Siddhartha Ahluwalia 52:54

And right now, by the time you went for your fund three, which was 120 million right?

 

Ashish Fafadia 53:00

The fund three was 102 Million.

 

Siddhartha Ahluwalia 53:02

Okay. And which year was this? You started raising this?

 

Ashish Fafadia 53:05

2018, We started raising an h1. We did the first close in September 2018.

 

Siddhartha Ahluwalia 53:13

And when was the final close done?

 

Ashish Fafadia 53:15

Final close, was done at the end of ‘19.

 

Siddhartha Ahluwalia 53:22

So almost 24 months again?

 

Ashish Fafadia 53:25

You’re talking about marketing plus the closure. But broadly, if you take the fundraise period, that is actually from the point where you’ve done the first close till the final close that has been shrinking significantly. what it looked like almost a 21-22 month period for fund one came down a little in fund two. Fund three that came down a little bit. Fund four that was in a lesser period, we raised 3x, that money.

 

Siddhartha Ahluwalia 53:54

Fund three was 102, closed in 2019.

 

Ashish Fafadia 53:58

That’s right. So it took us a good 14 months from that phase of first clause to final clause.

 

Siddhartha Ahluwalia 54:06

And the same things that worked in fund 2 the four points work. Exactly the same in fund 3.

 

Ashish Fafadia 54:13

With a little more intensity. A little more validation. The four point story what looked like the fund two. You were able to corroborate all of that.

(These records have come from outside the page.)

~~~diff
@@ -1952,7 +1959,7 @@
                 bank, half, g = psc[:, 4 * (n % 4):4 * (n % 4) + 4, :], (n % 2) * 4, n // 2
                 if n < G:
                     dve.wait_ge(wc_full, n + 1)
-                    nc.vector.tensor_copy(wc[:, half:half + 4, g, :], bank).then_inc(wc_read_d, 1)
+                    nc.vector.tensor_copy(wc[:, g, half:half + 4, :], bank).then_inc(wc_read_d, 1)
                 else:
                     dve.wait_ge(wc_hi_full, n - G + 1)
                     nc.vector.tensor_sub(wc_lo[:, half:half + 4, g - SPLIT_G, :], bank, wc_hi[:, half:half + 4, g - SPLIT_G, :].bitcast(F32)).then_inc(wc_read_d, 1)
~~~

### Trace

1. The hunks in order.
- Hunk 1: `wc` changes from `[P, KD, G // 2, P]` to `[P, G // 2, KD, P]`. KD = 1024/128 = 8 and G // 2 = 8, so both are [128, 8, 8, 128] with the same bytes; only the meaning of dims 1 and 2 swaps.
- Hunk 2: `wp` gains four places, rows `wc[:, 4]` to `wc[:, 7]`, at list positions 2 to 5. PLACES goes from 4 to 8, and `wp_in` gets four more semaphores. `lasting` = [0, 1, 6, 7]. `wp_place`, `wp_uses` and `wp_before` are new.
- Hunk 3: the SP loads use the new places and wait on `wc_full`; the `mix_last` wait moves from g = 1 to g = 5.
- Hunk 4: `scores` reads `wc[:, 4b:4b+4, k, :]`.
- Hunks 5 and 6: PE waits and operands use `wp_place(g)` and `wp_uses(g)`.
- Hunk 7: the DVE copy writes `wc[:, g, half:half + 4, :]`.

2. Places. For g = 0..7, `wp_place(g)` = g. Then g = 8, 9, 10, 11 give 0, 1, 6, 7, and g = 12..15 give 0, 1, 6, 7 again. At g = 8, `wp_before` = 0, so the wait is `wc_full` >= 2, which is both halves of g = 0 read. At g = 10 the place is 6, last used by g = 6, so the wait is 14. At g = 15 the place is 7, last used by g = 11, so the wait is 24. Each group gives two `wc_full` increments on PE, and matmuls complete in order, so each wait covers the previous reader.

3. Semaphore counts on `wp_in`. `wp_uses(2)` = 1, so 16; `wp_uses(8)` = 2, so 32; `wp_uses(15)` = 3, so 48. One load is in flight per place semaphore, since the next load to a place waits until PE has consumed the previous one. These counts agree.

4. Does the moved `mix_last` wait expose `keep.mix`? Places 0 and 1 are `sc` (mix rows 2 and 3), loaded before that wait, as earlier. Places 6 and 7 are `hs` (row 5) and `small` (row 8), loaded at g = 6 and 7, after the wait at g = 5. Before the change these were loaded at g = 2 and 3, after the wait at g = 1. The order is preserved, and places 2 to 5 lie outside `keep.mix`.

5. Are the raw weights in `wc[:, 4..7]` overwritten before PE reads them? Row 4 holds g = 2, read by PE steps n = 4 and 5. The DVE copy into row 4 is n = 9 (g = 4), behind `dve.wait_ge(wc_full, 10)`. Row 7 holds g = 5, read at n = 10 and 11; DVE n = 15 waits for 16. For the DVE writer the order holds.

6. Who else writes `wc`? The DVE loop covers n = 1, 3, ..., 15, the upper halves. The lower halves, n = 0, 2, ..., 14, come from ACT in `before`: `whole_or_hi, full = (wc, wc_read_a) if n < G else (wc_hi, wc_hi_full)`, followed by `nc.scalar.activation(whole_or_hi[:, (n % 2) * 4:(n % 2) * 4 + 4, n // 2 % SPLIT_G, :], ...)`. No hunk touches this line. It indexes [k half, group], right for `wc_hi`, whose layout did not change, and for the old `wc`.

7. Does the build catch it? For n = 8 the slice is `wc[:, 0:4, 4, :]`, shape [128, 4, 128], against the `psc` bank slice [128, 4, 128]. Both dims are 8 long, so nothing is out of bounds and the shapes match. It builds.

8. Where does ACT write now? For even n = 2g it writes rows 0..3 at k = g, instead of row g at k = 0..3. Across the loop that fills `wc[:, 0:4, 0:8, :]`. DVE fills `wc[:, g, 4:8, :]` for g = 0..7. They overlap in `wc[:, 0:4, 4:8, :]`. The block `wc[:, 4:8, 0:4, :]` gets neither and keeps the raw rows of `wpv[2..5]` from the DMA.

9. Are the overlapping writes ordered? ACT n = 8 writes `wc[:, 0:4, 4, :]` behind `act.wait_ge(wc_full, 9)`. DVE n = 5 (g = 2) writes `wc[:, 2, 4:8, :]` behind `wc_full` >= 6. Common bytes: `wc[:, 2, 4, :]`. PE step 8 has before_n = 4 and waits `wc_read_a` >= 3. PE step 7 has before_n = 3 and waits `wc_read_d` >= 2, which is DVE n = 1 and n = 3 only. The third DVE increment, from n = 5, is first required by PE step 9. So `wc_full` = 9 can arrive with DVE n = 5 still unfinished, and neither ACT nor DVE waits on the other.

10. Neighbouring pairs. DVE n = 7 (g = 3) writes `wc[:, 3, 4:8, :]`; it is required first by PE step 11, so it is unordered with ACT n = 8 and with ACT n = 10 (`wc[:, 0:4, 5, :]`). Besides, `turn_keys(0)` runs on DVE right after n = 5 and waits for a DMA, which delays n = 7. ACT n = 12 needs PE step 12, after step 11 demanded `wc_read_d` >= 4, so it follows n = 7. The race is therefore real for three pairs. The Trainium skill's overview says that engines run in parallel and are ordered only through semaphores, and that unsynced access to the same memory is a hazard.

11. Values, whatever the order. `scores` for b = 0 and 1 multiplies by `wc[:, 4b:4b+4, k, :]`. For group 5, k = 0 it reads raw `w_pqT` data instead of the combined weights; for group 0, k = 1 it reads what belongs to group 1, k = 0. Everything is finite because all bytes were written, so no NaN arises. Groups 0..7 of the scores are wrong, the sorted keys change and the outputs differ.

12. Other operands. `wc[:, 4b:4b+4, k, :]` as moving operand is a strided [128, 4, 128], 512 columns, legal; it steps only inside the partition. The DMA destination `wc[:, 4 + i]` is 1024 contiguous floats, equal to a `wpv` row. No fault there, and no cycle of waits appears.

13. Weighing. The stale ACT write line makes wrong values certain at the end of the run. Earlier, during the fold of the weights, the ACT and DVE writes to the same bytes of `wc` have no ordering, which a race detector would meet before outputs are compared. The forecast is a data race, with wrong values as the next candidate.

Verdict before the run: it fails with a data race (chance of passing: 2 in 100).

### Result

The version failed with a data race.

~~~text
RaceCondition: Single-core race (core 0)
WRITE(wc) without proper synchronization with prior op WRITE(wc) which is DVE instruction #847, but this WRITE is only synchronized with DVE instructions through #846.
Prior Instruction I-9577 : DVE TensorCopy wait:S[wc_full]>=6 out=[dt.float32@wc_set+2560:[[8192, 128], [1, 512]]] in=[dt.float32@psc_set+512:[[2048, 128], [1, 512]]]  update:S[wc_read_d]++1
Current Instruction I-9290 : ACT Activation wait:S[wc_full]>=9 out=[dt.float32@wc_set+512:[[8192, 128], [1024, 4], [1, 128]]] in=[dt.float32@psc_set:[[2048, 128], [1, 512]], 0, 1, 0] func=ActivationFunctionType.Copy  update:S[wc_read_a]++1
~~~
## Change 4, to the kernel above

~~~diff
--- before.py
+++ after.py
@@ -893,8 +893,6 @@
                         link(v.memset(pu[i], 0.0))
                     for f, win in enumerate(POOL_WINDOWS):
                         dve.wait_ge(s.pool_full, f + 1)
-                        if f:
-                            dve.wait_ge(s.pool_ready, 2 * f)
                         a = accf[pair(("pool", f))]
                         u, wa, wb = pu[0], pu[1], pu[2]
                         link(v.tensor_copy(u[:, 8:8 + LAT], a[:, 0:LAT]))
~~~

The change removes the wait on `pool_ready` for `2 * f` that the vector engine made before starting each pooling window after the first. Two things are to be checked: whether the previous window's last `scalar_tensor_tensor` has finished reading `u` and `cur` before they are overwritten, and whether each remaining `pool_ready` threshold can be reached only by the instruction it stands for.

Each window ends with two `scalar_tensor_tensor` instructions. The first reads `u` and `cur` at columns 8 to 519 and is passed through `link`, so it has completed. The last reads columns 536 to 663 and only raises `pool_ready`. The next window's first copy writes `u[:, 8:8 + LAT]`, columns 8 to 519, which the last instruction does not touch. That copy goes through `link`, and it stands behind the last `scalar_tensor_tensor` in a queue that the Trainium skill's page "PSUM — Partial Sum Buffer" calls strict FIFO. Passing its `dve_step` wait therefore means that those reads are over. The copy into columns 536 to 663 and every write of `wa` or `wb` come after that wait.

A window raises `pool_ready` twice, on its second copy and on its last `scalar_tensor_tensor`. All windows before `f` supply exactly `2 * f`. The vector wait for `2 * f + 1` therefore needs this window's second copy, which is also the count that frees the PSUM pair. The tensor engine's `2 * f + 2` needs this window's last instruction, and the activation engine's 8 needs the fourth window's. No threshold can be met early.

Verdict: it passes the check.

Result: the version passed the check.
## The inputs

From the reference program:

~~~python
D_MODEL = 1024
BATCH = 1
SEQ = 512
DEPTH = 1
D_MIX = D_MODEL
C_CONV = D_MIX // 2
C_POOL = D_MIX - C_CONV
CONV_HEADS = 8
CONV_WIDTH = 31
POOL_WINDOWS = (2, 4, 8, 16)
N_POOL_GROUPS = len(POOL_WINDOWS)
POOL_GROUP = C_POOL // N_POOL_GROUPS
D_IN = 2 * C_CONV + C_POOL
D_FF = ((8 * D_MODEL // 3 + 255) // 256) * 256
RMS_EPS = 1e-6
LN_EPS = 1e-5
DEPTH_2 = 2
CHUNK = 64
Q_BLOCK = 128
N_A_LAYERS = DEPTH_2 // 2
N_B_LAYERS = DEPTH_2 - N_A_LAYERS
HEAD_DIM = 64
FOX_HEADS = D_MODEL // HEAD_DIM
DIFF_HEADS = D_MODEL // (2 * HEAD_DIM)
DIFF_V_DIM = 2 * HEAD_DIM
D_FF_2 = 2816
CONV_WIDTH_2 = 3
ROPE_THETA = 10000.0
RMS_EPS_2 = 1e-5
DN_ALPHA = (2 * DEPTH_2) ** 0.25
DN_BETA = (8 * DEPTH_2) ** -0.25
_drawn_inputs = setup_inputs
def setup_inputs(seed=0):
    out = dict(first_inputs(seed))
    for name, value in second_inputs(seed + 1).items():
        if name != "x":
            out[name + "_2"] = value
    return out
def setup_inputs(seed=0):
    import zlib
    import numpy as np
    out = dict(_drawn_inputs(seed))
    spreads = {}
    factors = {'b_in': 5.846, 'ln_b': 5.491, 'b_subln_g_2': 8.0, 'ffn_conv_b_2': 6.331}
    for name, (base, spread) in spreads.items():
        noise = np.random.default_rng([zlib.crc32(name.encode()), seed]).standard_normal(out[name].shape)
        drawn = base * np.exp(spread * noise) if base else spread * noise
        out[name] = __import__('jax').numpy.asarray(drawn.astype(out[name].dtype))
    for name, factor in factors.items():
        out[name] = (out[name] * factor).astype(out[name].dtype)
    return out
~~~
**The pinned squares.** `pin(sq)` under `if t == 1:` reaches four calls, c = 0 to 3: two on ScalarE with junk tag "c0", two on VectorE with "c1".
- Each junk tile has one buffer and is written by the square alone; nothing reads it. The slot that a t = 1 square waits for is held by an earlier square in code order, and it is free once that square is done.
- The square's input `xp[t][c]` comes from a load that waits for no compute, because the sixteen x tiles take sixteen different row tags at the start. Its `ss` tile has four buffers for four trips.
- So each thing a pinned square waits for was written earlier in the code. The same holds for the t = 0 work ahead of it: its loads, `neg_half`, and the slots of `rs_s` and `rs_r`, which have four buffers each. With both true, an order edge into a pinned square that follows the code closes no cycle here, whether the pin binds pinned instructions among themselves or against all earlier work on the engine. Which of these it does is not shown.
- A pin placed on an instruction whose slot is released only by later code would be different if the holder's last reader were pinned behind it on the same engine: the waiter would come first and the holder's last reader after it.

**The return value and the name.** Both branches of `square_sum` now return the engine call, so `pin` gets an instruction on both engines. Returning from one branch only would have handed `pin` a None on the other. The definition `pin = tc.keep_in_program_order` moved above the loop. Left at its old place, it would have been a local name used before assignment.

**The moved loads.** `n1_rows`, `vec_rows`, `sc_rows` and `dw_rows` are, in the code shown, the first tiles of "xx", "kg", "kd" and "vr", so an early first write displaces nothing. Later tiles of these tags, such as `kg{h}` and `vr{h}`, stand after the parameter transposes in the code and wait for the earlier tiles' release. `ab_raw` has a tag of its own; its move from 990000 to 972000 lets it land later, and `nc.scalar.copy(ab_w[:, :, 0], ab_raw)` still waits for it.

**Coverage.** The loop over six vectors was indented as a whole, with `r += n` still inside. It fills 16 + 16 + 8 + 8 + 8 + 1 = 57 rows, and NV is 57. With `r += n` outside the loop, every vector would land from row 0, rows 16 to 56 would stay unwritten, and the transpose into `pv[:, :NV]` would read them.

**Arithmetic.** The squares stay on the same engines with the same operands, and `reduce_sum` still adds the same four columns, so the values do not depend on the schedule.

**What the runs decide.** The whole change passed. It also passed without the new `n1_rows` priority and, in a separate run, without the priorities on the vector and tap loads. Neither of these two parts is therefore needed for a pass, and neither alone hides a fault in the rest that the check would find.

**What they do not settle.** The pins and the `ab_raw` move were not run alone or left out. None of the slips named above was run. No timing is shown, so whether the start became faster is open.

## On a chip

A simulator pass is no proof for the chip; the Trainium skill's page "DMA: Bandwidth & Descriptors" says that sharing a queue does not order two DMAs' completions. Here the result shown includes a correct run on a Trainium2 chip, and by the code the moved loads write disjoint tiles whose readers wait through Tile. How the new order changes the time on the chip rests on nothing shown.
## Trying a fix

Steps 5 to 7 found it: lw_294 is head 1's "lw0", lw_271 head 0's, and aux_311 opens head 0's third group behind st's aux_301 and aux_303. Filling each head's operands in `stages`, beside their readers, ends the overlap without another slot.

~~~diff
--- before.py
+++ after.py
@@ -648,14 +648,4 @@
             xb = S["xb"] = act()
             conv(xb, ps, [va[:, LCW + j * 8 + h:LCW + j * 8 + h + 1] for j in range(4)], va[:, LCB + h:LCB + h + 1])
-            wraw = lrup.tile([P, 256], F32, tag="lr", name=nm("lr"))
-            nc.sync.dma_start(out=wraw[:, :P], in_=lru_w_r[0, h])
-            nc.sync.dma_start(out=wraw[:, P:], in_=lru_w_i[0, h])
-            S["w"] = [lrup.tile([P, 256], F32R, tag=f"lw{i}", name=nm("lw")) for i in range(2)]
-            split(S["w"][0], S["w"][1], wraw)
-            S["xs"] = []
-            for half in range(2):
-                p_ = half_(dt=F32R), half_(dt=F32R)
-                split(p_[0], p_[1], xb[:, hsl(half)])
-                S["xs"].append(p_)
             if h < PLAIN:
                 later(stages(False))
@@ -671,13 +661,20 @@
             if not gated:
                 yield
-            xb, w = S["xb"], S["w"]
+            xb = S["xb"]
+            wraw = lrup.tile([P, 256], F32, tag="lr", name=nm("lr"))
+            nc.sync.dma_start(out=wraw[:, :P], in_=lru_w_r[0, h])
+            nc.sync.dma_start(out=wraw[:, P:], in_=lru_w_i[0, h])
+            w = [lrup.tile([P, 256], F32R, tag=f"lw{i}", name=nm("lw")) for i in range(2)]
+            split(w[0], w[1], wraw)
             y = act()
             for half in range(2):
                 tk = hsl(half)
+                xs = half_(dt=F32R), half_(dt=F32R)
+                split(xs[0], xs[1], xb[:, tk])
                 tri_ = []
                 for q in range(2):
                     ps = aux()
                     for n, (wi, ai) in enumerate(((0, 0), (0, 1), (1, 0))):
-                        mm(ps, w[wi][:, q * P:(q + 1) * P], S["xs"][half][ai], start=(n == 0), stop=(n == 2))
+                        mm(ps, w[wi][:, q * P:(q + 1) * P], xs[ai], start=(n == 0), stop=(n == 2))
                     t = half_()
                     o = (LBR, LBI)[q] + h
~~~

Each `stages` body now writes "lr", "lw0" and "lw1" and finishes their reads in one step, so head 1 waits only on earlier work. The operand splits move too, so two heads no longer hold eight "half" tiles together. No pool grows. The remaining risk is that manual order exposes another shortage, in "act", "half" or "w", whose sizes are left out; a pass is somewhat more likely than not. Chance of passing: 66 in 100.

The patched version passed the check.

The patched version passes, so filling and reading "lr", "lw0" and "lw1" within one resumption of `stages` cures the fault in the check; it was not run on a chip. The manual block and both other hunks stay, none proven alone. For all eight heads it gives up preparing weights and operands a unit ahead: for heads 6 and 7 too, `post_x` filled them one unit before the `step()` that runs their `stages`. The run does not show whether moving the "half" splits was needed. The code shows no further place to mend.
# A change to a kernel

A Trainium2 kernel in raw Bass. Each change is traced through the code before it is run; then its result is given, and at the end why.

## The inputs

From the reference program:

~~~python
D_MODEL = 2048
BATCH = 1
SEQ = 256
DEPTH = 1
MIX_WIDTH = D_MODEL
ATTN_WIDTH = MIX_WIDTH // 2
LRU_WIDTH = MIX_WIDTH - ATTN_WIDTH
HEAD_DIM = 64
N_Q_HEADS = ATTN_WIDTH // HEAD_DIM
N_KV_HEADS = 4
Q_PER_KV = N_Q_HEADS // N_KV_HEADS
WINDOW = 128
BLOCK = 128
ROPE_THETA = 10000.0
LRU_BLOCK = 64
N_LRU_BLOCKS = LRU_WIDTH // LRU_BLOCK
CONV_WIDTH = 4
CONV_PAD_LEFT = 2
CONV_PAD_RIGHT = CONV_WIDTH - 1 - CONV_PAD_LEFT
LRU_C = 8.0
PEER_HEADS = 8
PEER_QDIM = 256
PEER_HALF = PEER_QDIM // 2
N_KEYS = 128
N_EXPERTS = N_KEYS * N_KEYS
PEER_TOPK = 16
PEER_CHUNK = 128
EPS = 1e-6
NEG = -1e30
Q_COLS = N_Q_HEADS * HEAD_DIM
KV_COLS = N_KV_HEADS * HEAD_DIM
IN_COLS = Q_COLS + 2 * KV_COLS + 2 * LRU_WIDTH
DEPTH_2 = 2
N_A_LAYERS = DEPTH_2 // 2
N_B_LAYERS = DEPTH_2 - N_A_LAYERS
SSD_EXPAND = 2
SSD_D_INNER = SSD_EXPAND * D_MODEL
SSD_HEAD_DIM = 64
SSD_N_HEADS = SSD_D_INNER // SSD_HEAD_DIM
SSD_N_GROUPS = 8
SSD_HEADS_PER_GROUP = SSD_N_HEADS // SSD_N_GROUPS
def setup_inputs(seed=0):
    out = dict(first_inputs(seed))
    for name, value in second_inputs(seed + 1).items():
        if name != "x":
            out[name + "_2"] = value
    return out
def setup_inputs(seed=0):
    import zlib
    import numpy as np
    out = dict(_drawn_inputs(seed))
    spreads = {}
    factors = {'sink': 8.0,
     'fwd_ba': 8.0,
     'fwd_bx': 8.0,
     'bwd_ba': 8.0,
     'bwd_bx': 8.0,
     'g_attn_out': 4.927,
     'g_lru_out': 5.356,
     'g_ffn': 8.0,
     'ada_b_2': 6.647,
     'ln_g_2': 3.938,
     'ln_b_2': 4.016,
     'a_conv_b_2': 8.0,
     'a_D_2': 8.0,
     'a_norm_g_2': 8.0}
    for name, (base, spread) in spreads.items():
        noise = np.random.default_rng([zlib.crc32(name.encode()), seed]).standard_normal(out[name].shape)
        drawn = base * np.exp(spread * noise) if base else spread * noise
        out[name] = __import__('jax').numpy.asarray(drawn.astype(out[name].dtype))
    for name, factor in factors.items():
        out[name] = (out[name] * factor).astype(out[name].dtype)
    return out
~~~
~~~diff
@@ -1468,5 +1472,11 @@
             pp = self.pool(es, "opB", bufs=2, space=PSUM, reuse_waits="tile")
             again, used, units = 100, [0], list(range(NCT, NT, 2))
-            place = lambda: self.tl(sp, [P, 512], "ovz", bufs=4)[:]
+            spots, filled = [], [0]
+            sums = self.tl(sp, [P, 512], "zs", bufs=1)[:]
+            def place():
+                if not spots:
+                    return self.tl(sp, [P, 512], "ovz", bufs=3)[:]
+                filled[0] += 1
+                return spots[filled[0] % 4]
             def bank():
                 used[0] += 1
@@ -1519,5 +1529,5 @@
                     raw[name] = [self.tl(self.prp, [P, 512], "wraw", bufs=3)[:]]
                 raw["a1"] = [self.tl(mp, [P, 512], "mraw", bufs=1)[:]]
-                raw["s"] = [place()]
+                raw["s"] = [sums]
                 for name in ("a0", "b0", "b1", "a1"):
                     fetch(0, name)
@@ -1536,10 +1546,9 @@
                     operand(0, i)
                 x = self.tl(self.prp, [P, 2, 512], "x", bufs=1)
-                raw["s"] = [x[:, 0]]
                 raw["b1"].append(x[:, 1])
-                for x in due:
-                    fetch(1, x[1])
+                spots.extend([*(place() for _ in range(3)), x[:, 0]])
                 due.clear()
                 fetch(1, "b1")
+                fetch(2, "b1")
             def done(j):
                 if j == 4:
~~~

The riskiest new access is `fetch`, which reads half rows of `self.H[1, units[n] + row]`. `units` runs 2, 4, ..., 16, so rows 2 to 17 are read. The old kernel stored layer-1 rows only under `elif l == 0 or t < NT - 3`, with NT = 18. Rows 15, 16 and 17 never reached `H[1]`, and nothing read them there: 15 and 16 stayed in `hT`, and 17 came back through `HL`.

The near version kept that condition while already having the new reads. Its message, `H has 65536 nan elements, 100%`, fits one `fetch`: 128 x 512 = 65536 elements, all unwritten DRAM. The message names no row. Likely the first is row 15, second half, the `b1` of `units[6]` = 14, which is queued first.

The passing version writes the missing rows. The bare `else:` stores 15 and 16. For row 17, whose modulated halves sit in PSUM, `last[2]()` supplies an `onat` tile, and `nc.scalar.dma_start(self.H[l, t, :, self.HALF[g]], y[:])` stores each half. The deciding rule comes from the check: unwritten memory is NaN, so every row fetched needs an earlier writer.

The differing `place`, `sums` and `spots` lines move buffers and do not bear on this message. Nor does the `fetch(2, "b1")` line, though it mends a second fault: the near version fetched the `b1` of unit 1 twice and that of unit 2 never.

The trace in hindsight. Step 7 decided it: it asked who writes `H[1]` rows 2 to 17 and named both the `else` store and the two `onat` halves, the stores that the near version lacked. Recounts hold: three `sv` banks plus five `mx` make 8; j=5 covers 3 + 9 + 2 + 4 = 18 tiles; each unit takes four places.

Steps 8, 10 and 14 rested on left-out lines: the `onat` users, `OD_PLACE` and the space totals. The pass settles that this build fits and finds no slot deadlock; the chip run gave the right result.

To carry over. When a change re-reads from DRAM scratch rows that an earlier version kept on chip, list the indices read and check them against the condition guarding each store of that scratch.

Plus, you were able to enhance the story as well, because you had added to the portfolio successes, your DPI in font one had moved even further higher up and it looked like your fund one rest of the MOIC(Multiple on Invested Capital) that were built out looks like convertible to a DPI it doesn’t look like a flaky vision 2 or 5x. It looks like yeah, you can build it out 2 or 5x. So there was a lot more validation to the story. It is exactly like a series B and now you’re moving into the acceleration and the growth mode. And that’s what it showed the LP base, completely institutionalised here in fund two, there were still some corporate leases and not only 10-15%, they were out of the institutions also not everybody was like perfectly IRR driven institution with the proper diligence expectation you had about another 10-15%, who were still following on and making a judgement call on others who had led around. Here, in fund three, six investors constituted $82 million. So in fund two, you had $60 million. In fund three, you had six institutions, pretty much rounding off to 82 million. So it is a big, significant difference visa via fund two.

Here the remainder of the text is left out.